The tones and looks.

“I know you are better off here than such scum as you deserve, but you have a right to contradict me if you like; only mind, if you don't prove it to my satisfaction, who am not the man to believe anything you say, you had better have held your tongue.”

Meantime Mr. Hawes said nothing, but fixed his eye on the rogue, and that eye said, “One word of discontent and the moment he is gone I massacre you.” Then followed in every case the old theatrical business according to each rogue's measure of ability. They were in the Elysian fields; one thing alone saddened them; some day or other they must return to the world.
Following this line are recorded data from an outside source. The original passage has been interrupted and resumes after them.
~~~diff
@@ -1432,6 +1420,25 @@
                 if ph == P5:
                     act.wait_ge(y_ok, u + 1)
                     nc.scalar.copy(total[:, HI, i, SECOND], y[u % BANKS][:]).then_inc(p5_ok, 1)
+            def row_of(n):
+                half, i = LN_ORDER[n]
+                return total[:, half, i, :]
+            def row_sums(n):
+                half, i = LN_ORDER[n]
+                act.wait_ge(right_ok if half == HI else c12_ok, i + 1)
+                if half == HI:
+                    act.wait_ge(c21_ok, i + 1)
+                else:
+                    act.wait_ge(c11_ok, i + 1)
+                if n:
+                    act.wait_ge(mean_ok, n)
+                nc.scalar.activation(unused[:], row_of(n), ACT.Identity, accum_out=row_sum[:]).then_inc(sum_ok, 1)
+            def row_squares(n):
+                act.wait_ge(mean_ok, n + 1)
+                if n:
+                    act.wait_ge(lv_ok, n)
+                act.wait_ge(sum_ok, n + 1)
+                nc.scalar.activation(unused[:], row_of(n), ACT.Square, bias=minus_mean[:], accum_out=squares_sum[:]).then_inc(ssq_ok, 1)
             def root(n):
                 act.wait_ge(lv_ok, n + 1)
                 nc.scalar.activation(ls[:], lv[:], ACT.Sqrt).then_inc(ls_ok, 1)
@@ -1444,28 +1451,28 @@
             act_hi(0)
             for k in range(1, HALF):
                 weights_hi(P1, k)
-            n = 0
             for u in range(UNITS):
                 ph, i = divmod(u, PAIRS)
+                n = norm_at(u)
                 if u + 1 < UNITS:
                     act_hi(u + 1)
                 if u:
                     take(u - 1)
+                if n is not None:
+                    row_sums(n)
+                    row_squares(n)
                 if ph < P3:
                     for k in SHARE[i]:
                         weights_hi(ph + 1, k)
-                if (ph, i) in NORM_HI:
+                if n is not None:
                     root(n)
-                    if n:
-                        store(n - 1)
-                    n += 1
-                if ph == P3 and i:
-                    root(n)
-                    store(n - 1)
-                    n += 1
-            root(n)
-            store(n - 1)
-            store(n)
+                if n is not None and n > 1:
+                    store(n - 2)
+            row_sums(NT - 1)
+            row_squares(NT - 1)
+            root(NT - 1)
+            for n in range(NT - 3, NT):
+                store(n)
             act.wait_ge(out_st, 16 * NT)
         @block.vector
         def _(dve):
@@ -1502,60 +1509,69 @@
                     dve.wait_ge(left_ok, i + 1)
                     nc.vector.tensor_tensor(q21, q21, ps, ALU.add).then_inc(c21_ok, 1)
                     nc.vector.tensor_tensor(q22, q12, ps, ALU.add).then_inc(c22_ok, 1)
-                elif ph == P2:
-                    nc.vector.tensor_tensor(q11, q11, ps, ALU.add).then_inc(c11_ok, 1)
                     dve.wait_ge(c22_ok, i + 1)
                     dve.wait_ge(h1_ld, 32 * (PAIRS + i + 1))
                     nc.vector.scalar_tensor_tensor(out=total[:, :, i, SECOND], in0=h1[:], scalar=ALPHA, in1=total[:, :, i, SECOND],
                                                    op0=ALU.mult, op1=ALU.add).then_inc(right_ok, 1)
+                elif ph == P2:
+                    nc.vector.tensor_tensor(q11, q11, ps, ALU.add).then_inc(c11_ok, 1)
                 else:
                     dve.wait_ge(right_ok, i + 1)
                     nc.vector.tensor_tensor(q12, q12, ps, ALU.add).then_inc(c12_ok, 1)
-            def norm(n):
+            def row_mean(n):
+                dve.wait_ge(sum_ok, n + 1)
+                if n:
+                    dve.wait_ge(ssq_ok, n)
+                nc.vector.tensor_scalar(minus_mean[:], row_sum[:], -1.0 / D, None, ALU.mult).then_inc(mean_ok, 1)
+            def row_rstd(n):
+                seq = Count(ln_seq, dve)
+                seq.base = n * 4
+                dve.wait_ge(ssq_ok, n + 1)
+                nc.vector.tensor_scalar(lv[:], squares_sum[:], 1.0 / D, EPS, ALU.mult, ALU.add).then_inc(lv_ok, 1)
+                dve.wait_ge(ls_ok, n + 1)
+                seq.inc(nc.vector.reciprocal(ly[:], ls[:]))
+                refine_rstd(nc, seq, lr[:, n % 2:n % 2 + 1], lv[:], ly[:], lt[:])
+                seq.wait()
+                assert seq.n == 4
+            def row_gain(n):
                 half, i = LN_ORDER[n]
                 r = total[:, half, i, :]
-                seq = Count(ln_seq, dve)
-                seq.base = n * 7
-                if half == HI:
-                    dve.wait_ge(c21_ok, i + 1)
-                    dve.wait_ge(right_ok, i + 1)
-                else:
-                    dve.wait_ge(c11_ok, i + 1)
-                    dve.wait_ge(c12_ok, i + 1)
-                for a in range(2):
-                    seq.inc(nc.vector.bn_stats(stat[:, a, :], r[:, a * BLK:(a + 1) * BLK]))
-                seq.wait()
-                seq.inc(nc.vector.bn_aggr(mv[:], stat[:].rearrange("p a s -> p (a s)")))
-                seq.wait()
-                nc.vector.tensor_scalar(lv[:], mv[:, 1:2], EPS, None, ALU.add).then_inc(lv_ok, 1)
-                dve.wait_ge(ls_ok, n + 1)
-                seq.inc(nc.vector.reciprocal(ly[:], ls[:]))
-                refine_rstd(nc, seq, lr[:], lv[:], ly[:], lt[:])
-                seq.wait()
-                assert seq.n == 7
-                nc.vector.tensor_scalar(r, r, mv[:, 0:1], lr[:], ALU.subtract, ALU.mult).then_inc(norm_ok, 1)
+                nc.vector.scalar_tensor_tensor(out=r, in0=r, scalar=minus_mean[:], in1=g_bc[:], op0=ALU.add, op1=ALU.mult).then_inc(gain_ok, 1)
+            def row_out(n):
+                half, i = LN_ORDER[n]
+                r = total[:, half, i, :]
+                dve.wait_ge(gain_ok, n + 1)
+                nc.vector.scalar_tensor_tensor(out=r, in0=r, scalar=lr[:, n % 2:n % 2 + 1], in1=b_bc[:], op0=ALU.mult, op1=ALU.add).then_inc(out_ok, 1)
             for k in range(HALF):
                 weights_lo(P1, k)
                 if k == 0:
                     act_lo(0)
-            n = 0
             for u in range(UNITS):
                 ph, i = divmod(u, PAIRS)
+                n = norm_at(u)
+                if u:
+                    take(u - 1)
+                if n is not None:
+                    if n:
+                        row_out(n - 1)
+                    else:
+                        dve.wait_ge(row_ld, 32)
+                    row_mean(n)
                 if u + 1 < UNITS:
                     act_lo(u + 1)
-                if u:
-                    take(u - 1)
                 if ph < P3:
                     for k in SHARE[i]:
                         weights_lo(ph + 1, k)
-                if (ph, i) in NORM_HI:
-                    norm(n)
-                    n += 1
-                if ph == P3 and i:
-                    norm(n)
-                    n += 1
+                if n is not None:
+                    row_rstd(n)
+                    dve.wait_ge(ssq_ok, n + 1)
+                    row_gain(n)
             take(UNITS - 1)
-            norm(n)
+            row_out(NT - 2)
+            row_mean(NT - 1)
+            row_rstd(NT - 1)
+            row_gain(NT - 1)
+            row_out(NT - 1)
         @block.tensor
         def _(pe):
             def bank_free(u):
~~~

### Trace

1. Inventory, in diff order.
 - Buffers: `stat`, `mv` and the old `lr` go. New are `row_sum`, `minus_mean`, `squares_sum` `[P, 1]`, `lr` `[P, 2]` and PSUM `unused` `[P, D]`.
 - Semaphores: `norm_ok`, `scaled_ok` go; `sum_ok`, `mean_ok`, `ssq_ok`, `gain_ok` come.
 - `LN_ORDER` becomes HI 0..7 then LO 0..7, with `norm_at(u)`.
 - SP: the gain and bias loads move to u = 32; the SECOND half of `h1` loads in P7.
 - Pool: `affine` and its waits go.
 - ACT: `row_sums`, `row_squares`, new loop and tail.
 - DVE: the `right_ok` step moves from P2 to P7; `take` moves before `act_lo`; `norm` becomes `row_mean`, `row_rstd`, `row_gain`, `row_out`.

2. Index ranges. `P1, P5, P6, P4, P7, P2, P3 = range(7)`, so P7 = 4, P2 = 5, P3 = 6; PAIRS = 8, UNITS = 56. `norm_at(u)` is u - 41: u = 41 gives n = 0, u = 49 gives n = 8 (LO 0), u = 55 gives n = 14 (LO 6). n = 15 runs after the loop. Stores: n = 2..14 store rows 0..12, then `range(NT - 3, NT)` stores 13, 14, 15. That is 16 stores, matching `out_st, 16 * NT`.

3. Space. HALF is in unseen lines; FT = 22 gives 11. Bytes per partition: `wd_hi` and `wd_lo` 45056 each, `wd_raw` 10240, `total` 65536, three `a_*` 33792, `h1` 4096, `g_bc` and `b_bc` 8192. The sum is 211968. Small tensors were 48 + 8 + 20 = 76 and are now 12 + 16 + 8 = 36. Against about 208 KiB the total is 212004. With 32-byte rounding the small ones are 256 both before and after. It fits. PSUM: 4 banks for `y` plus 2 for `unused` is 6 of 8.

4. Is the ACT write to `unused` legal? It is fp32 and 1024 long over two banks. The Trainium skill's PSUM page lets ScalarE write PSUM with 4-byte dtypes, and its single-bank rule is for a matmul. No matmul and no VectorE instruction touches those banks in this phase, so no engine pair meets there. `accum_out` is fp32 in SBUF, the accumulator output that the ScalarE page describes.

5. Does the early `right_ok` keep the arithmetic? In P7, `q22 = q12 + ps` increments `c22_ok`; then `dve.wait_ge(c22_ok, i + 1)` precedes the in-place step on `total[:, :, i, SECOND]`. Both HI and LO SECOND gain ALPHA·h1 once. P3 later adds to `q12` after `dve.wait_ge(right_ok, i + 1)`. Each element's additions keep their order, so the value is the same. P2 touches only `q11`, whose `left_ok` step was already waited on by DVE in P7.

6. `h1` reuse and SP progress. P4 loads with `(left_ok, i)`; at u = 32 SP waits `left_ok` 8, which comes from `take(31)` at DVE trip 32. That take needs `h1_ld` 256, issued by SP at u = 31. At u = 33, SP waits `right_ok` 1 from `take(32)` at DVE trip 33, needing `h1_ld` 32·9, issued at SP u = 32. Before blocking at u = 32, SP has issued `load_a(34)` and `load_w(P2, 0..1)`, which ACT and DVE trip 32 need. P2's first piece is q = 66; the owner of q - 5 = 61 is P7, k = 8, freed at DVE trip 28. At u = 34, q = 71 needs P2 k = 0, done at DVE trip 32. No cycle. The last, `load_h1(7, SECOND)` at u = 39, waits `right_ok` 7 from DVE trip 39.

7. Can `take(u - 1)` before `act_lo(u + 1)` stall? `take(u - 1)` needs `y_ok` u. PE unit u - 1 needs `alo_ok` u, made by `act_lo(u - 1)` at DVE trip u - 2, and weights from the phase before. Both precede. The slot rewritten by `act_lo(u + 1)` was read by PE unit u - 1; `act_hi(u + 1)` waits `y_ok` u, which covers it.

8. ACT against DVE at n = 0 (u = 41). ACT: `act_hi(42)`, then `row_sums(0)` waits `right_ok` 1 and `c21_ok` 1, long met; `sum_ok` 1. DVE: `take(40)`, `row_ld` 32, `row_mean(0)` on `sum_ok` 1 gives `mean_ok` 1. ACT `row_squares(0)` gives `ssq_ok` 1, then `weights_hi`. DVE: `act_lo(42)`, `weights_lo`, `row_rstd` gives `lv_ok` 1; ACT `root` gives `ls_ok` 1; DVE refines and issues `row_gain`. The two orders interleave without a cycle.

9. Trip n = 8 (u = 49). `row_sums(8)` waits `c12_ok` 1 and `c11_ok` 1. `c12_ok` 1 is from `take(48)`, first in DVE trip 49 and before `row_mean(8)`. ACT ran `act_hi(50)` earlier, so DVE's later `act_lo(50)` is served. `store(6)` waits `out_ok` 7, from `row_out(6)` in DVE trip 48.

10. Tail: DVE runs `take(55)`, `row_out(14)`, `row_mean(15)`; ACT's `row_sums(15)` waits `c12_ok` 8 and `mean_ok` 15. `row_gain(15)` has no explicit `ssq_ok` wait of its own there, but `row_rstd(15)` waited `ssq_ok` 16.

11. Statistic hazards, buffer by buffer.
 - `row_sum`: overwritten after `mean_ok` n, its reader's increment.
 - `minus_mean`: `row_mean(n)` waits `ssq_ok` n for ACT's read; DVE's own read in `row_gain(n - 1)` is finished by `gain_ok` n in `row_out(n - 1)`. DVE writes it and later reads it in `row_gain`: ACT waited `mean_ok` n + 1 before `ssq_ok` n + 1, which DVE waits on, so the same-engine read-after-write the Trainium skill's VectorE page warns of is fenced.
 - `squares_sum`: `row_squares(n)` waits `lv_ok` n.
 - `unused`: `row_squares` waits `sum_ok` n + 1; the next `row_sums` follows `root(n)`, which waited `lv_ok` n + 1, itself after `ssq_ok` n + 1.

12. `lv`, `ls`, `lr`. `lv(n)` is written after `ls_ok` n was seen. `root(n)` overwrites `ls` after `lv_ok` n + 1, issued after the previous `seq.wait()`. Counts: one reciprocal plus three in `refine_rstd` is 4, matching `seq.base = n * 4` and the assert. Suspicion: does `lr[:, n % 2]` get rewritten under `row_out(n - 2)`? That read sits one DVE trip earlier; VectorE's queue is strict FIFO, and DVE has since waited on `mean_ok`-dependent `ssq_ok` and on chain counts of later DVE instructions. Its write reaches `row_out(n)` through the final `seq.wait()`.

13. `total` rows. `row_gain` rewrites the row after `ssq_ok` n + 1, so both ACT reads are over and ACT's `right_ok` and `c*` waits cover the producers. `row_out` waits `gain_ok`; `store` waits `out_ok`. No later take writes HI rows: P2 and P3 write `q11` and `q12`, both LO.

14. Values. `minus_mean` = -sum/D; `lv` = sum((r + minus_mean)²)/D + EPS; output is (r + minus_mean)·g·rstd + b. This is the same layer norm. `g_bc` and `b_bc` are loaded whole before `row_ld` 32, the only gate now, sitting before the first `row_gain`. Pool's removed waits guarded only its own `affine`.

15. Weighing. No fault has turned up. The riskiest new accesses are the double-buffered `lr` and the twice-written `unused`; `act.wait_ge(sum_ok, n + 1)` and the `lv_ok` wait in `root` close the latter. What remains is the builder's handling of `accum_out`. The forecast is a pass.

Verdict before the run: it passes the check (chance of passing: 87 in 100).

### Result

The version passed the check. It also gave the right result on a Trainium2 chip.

Fathers, sent by your apprehensive wives to see whether Dicky is well used at that school or not, don't draw Dicky into a corner of the playground, and with tender kisses and promises of inviolable secrecy coax him to open his little heart to you, and tell you whether he is really happy; leave such folly to women—it is a weakness to wriggle into the truth as they do.

No! you go like a man into the parlor with the schoolmaster—then have Dicky in—let him see the two authorities together on good terms—then ask him whether he is happy and comfortable and well used. He will tell you he is. Go home rejoicing—but before you go into the drawing-room do pray spend twenty minutes by the kitchen fire, and then go upstairs to the boy's mother—and let her eat you, for you belong to the family of the Woodcocks.

“We are passing one cell.”

“Oh! that one is empty,” replied Hawes.

Not quite empty; there was a beech coffin standing in that cell, and the corpse of a murdered thief lay waiting for it.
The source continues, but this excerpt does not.